Федор лежал, глядя в небо широко раскрытыми, неподвижными глазами. Рот был приоткрыт. Алексей наклонился к нему, послушал сердце, попробовал нащупать пульс, поднес ладонь к губам. Сомнений не осталось – Федор, человек, так похожий на него самого, умер.

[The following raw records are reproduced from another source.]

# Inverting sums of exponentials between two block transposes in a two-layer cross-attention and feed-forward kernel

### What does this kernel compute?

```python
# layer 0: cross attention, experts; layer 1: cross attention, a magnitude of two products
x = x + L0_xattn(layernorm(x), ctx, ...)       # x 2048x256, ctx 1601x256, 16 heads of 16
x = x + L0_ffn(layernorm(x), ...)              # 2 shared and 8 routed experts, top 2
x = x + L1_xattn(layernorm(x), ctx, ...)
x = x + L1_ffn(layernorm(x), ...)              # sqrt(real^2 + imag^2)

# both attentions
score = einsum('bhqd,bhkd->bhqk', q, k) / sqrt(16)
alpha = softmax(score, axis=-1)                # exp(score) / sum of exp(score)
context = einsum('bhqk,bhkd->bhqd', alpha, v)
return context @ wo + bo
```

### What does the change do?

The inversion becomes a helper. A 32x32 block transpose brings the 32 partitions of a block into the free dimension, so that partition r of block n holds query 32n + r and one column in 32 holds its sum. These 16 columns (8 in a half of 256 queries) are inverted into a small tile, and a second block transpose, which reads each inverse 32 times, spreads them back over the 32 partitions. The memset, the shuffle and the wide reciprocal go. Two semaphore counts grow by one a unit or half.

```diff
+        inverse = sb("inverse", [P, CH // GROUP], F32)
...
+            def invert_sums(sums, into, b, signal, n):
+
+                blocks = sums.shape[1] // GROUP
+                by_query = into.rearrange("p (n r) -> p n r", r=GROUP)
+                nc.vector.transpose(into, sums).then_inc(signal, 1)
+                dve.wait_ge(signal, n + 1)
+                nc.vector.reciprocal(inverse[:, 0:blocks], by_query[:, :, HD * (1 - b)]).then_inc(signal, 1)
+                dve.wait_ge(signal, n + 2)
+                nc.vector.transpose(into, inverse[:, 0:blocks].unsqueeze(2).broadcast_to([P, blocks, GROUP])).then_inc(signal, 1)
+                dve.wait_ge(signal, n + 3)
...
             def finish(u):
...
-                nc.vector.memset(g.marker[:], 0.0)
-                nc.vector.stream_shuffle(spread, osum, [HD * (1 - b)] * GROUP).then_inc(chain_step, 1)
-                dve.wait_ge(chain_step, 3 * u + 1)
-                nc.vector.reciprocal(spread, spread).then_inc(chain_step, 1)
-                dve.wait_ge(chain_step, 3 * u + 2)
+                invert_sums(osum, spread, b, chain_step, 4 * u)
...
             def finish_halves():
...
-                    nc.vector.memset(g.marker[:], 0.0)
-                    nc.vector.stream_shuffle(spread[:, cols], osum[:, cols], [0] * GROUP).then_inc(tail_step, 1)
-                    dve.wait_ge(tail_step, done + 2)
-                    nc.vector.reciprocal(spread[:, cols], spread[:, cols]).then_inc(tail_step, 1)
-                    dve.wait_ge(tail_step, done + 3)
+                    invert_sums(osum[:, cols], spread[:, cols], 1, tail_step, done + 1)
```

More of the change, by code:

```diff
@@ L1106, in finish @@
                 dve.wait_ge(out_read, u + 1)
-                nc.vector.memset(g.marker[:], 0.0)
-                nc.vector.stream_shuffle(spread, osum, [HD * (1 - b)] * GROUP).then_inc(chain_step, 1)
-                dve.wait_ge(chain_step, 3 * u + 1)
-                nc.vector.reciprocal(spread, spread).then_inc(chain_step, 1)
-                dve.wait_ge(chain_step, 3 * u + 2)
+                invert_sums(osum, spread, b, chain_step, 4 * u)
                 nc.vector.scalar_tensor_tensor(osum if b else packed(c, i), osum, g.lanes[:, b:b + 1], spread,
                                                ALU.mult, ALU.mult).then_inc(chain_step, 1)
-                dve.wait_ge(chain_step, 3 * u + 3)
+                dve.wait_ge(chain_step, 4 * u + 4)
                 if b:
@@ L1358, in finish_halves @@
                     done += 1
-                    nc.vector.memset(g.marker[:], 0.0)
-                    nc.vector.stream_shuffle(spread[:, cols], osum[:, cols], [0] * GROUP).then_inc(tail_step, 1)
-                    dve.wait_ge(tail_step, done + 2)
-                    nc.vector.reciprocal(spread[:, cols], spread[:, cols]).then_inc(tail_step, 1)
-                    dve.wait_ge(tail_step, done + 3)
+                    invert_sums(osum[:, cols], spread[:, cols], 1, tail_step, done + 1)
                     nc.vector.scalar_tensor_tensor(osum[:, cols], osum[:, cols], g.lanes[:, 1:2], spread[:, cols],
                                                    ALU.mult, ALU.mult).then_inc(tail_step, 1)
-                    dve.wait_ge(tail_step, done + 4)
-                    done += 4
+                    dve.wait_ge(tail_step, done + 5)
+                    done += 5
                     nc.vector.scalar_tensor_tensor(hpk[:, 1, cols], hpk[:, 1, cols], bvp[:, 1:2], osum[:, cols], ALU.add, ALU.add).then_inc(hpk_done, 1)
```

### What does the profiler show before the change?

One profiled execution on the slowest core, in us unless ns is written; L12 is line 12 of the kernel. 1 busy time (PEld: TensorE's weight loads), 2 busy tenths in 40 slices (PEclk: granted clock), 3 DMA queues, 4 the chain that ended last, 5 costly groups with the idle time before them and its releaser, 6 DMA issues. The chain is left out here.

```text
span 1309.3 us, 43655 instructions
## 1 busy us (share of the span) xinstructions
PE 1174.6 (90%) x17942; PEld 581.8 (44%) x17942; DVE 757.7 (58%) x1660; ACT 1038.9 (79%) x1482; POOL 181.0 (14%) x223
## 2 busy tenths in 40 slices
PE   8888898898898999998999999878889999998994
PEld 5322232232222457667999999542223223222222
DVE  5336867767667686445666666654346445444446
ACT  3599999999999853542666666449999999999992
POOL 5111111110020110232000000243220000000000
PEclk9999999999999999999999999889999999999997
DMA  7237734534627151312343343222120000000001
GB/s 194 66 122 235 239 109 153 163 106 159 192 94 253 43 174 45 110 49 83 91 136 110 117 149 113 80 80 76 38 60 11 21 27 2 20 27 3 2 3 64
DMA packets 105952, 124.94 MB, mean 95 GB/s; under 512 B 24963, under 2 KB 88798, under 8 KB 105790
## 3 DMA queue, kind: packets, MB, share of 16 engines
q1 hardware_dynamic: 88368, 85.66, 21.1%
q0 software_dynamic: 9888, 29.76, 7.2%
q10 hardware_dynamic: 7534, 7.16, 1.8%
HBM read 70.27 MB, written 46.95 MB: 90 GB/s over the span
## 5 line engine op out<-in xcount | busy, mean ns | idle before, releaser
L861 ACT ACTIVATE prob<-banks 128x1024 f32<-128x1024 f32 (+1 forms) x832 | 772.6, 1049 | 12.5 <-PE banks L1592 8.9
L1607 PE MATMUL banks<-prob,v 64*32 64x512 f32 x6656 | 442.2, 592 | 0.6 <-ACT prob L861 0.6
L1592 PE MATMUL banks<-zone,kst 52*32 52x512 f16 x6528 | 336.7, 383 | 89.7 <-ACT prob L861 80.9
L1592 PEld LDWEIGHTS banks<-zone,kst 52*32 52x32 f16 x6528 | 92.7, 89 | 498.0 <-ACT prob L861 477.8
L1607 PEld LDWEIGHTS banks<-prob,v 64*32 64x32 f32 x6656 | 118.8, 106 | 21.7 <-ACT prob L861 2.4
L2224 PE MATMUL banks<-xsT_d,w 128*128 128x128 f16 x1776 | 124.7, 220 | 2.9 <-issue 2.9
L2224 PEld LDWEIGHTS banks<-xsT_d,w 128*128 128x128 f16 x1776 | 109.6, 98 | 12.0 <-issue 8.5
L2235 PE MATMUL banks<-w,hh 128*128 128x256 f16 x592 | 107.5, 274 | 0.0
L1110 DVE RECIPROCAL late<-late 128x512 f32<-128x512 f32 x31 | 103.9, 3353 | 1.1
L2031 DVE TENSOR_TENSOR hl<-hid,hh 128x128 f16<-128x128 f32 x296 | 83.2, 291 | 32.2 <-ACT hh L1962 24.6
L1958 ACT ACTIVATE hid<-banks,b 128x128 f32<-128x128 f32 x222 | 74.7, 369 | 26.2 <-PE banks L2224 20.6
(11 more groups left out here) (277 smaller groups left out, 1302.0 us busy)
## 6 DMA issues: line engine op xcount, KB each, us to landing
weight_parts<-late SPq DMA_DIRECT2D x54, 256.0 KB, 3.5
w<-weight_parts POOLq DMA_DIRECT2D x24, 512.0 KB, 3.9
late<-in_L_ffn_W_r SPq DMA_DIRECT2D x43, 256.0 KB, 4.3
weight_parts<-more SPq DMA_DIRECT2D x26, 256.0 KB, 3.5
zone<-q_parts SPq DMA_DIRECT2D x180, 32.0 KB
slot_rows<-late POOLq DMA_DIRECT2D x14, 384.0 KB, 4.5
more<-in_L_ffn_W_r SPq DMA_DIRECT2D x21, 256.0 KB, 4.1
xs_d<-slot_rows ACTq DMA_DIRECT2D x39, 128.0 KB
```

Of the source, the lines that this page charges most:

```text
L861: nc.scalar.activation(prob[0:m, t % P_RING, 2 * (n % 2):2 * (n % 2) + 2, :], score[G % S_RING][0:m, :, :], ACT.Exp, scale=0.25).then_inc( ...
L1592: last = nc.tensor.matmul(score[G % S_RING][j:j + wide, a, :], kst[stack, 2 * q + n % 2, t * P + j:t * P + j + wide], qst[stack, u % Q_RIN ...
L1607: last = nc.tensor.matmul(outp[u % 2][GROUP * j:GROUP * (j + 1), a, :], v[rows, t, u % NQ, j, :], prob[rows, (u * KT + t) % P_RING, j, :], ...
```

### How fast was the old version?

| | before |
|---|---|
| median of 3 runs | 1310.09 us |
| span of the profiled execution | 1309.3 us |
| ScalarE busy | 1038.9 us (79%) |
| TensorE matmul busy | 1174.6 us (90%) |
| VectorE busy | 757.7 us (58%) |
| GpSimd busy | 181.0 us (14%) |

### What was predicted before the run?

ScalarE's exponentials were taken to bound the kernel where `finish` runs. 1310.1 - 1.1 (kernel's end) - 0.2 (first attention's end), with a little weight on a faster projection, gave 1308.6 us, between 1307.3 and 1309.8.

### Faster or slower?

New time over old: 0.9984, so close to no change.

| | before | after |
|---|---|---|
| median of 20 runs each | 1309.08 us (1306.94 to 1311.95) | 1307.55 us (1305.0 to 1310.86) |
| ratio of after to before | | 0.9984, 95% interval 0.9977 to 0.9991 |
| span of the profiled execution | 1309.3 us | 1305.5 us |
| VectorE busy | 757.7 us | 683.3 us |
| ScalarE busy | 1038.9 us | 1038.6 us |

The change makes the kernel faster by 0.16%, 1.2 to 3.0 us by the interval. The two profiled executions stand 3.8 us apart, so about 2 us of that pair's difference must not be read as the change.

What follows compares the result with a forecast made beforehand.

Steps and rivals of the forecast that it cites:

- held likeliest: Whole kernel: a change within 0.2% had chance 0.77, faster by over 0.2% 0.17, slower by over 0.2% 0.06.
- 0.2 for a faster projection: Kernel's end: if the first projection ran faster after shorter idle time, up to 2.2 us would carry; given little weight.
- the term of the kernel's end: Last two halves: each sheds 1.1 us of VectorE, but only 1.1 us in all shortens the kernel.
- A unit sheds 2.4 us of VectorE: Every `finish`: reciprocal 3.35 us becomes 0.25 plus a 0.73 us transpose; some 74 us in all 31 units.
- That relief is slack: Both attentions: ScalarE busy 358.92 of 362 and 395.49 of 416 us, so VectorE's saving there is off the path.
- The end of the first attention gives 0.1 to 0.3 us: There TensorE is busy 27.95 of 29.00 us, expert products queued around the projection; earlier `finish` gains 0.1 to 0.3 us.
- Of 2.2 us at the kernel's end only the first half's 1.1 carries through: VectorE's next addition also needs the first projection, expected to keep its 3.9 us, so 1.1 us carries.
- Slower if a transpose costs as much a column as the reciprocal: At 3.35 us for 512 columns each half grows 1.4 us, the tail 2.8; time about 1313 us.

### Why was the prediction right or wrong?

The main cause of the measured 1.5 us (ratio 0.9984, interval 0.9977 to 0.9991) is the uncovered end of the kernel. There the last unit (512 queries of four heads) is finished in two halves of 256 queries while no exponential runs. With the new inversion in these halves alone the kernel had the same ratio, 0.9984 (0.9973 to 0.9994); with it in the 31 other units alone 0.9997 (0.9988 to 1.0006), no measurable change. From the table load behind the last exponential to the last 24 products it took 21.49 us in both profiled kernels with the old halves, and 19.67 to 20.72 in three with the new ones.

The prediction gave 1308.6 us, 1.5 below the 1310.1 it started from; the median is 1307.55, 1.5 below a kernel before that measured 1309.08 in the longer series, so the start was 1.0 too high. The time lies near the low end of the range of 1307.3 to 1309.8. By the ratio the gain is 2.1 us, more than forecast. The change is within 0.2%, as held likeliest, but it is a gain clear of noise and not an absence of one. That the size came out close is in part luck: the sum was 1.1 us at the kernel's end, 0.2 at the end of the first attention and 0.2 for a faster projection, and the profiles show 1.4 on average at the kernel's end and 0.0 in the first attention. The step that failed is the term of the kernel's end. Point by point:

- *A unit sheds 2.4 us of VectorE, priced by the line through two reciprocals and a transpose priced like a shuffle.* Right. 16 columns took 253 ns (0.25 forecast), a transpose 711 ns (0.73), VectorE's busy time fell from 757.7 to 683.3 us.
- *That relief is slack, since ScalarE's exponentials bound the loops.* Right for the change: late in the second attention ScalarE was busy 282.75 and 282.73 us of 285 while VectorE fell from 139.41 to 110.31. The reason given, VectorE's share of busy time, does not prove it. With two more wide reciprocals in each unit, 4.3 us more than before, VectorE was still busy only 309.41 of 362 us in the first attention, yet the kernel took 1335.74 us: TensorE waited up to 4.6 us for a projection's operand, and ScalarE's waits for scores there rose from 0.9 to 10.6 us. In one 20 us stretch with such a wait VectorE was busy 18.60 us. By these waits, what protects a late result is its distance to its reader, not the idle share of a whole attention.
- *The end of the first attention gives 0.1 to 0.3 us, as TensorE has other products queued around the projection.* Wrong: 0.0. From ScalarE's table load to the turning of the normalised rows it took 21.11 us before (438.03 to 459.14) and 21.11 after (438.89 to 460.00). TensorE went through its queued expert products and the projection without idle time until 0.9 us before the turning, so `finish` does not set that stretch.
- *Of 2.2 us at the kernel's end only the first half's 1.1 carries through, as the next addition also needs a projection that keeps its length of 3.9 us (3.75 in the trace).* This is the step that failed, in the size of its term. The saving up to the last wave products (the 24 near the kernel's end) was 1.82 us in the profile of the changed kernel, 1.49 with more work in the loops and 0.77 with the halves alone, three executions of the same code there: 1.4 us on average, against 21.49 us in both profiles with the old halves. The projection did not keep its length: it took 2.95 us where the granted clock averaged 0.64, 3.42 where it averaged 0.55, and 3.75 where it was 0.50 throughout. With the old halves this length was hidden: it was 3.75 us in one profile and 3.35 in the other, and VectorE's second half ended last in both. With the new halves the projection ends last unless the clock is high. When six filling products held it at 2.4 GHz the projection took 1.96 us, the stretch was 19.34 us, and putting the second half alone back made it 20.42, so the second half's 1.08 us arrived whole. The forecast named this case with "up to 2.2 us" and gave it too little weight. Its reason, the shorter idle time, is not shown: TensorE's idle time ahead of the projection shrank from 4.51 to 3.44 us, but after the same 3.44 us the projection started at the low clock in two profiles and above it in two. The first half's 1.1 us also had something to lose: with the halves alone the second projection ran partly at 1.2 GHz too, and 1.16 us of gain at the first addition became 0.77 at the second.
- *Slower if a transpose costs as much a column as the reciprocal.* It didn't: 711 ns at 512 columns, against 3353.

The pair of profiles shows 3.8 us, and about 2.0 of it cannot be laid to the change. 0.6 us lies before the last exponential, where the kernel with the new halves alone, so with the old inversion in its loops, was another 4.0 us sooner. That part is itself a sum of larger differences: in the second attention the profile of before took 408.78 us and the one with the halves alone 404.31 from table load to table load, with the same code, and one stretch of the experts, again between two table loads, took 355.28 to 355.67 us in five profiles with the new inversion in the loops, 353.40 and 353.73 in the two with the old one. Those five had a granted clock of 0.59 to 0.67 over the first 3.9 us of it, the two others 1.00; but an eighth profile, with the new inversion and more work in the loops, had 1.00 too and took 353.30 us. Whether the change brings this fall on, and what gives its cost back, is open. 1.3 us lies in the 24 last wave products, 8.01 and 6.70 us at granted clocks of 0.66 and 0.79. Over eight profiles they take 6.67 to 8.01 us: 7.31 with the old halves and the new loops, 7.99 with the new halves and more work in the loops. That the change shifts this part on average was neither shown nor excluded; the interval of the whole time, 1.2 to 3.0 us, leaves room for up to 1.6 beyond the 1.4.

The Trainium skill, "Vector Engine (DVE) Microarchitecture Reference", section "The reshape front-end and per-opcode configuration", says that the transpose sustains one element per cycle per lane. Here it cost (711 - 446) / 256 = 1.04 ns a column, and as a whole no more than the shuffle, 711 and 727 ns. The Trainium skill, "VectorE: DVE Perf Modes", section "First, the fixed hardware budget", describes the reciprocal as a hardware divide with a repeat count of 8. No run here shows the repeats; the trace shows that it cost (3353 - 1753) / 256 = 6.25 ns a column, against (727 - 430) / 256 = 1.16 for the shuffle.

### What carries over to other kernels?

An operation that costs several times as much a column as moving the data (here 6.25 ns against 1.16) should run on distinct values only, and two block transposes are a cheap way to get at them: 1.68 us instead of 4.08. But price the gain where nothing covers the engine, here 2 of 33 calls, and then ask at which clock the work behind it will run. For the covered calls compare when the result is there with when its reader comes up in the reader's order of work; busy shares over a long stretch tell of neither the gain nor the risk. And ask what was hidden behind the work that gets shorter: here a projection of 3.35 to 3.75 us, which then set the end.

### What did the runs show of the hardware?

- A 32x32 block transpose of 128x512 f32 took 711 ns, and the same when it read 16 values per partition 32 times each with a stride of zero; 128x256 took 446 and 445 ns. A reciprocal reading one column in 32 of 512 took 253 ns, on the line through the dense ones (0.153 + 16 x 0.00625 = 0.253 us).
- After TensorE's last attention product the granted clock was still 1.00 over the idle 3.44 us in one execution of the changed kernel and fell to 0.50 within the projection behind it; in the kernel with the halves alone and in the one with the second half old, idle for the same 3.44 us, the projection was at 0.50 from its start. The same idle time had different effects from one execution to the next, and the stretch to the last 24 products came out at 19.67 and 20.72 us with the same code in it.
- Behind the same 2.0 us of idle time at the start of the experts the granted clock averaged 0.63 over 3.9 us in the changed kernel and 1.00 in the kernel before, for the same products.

Алексей задрал голову. Над ним висела нестерпимо полная луна. Где-то вдалеке иногда пощелкивали выстрелы. И Алексею вдруг невыносимо захотелось взвыть по-волчьи…
Часть первая
Ком бед
В апреле 1918 года на русских дорогах было тревожно. Всякий, кто пускался в путь, сперва задумывался: а есть ли серьезная причина покинуть дом и протопать несколько верст? Если необходимость все же побеждала страх, то шел человек осторожно, будто попал в чужую, неведомую и опасную страну. Перед тем как войти в лес, он останавливался, прислушивался и крестился. Когда же лесная дорога выводила его в поле, он замирал на опушке, вглядываясь в даль: не мелькнут ли вдали верховые – потому что тогда в России без оружия на коне никто не ездил.

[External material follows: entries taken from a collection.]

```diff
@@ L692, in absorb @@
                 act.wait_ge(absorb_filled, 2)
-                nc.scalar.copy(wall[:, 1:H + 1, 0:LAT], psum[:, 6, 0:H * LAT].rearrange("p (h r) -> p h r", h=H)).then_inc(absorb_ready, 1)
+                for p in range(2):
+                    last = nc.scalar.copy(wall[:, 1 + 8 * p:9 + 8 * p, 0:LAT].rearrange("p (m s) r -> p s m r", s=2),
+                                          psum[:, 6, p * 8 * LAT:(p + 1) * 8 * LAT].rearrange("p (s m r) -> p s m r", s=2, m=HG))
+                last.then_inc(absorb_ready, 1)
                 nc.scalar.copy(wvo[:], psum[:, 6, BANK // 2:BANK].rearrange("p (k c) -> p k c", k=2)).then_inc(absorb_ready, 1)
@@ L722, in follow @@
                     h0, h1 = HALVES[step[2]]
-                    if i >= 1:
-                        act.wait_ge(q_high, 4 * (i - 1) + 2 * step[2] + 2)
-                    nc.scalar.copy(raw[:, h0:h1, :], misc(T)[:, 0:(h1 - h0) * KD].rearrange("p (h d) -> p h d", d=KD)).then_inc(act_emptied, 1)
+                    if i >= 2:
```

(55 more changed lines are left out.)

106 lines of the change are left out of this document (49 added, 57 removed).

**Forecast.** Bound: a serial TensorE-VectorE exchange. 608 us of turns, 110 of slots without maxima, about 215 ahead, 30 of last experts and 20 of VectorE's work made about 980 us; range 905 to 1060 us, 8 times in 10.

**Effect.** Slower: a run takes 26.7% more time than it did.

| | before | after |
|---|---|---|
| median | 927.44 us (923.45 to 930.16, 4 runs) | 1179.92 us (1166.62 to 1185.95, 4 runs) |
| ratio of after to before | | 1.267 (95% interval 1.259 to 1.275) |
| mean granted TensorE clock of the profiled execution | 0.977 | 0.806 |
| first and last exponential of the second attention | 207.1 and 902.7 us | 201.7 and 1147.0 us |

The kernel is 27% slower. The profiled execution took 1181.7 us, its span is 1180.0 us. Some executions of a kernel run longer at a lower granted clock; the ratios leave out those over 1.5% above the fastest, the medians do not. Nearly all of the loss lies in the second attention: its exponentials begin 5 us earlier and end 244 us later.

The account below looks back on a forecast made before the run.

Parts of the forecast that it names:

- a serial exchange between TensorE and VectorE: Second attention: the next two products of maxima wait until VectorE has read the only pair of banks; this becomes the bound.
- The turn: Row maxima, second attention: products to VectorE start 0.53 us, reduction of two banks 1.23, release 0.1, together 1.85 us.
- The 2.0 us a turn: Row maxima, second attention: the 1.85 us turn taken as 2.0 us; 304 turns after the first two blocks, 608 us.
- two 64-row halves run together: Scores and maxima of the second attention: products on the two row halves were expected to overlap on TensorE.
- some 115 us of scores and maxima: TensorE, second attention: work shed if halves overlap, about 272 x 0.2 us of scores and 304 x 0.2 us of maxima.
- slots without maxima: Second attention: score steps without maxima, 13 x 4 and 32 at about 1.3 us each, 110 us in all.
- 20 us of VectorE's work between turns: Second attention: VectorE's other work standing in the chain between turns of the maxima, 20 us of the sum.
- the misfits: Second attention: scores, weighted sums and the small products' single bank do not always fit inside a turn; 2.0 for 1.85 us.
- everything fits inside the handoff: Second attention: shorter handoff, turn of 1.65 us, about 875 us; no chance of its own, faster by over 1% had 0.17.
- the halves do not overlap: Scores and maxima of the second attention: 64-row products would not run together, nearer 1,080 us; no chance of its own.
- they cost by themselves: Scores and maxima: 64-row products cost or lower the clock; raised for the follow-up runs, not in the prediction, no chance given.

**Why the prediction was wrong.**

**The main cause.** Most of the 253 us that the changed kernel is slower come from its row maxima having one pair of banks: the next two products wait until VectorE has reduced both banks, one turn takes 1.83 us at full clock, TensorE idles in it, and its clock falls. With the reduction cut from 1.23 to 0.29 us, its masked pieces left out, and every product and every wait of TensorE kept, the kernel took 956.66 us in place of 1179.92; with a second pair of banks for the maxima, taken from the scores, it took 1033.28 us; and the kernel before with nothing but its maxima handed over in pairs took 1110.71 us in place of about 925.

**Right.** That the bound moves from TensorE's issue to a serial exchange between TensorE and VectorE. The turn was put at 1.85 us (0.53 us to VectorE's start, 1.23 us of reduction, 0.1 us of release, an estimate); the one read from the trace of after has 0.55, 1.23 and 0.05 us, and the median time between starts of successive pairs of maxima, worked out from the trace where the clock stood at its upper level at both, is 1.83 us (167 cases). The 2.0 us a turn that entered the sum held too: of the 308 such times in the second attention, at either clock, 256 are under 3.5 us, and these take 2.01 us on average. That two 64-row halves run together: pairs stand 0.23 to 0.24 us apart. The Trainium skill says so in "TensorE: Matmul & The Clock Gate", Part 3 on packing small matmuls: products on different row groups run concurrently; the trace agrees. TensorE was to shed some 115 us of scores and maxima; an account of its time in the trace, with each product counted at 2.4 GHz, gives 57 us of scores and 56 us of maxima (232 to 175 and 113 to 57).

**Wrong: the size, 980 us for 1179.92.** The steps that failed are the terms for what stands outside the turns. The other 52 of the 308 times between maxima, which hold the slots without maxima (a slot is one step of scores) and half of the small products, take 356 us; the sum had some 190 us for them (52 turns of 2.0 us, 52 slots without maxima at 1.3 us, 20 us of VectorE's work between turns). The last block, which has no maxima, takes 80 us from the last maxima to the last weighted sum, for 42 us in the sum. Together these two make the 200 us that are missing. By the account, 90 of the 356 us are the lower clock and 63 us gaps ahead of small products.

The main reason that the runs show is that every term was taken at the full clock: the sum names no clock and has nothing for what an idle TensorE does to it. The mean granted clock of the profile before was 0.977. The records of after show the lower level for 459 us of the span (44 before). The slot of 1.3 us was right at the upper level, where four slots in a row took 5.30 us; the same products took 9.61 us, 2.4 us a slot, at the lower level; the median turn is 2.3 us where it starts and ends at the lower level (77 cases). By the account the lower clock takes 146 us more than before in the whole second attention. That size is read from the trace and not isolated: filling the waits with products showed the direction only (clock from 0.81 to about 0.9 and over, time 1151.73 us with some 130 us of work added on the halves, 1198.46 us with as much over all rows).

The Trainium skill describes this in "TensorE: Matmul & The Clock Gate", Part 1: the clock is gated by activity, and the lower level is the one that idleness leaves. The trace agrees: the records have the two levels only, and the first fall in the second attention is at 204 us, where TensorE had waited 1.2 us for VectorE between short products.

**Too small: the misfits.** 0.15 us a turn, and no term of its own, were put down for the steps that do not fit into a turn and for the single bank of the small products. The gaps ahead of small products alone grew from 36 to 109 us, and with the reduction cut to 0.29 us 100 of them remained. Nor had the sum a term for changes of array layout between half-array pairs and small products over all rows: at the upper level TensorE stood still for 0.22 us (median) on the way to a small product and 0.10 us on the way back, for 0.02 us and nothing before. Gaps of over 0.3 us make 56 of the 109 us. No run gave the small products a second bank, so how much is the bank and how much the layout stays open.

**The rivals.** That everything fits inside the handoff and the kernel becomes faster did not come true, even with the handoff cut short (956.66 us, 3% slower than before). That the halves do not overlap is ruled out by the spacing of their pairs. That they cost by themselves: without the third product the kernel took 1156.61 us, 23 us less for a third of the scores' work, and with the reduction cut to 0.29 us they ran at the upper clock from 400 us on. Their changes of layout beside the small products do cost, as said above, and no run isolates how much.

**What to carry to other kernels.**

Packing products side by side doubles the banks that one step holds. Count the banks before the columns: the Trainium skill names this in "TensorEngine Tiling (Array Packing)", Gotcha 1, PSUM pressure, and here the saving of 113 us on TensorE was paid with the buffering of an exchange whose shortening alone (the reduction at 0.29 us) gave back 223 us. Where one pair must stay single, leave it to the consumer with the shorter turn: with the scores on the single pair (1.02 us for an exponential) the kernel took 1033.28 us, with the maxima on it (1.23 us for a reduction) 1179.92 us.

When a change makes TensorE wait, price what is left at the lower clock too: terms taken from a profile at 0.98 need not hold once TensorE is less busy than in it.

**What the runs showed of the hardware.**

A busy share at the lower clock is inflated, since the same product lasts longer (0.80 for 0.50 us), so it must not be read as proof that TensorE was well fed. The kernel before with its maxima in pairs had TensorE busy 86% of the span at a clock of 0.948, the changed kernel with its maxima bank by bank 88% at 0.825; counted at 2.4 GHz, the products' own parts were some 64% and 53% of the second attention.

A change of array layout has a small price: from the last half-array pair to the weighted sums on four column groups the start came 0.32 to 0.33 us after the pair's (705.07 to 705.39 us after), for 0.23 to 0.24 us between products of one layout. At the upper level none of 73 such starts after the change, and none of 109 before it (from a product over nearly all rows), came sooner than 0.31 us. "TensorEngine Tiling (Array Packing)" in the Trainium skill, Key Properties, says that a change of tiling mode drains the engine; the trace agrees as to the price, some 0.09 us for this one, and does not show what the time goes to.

На огромных просторах погибшей Империи человек начал бояться человека.
Однако пешеход, идущий столбовой дорогой Монастырского уезда Пензенской губернии, судя по всему, не боялся ничего. Он двигался широким, быстрым шагом, и чувствовалось, что ничто не мешает прошагать ему еще верст десять, даже увеличив темп. За плечами пешехода болтался большой и несомненно тяжелый солдатский ранец. Было человеку лет эдак тридцать. Он шел, насвистывая что-то беззаботное, и с интересом оглядывался по сторонам.
А еще пешеход слагал в уме письмо. «Здравствуйте, ненаглядная моя! Хотя до родного села всего пятьдесят верст осталось, а значит, наша долгожданная встреча как никогда за эти четыре года близка, мне все равно трудно забросить свою постоянную привычку – слагать Вам письма. От такого занятия и ногам легче, и груз на плечи не давит, и на душе свежеет, будто закурил после долгого боя. Письмам, вложенным в конверты, доверия у меня большого нет. Доходят они с опозданием. Бывает же, как за последний год, что и вообще не доходят. А это послание я на бумагу записывать не буду, потому как пребываю в надежде увидеть Вас уже завтрашним вечером. Может, Вы и удивитесь, узнав, что я лишь завтра чаю добраться до Глуховки, ибо мне за день сорок верст пройти – не велик труд. Однако уже смеркается, и придется мне поискать ночлег в селе Зимино. Местные обитатели Вам хорошо знакомы, у некоторых мы в мирное время гостили не раз, так что под кустом не заночую».
– Хотелось бы верить, – это путник произнес вслух. И добавил со вздохом: – Да чего уж теперь!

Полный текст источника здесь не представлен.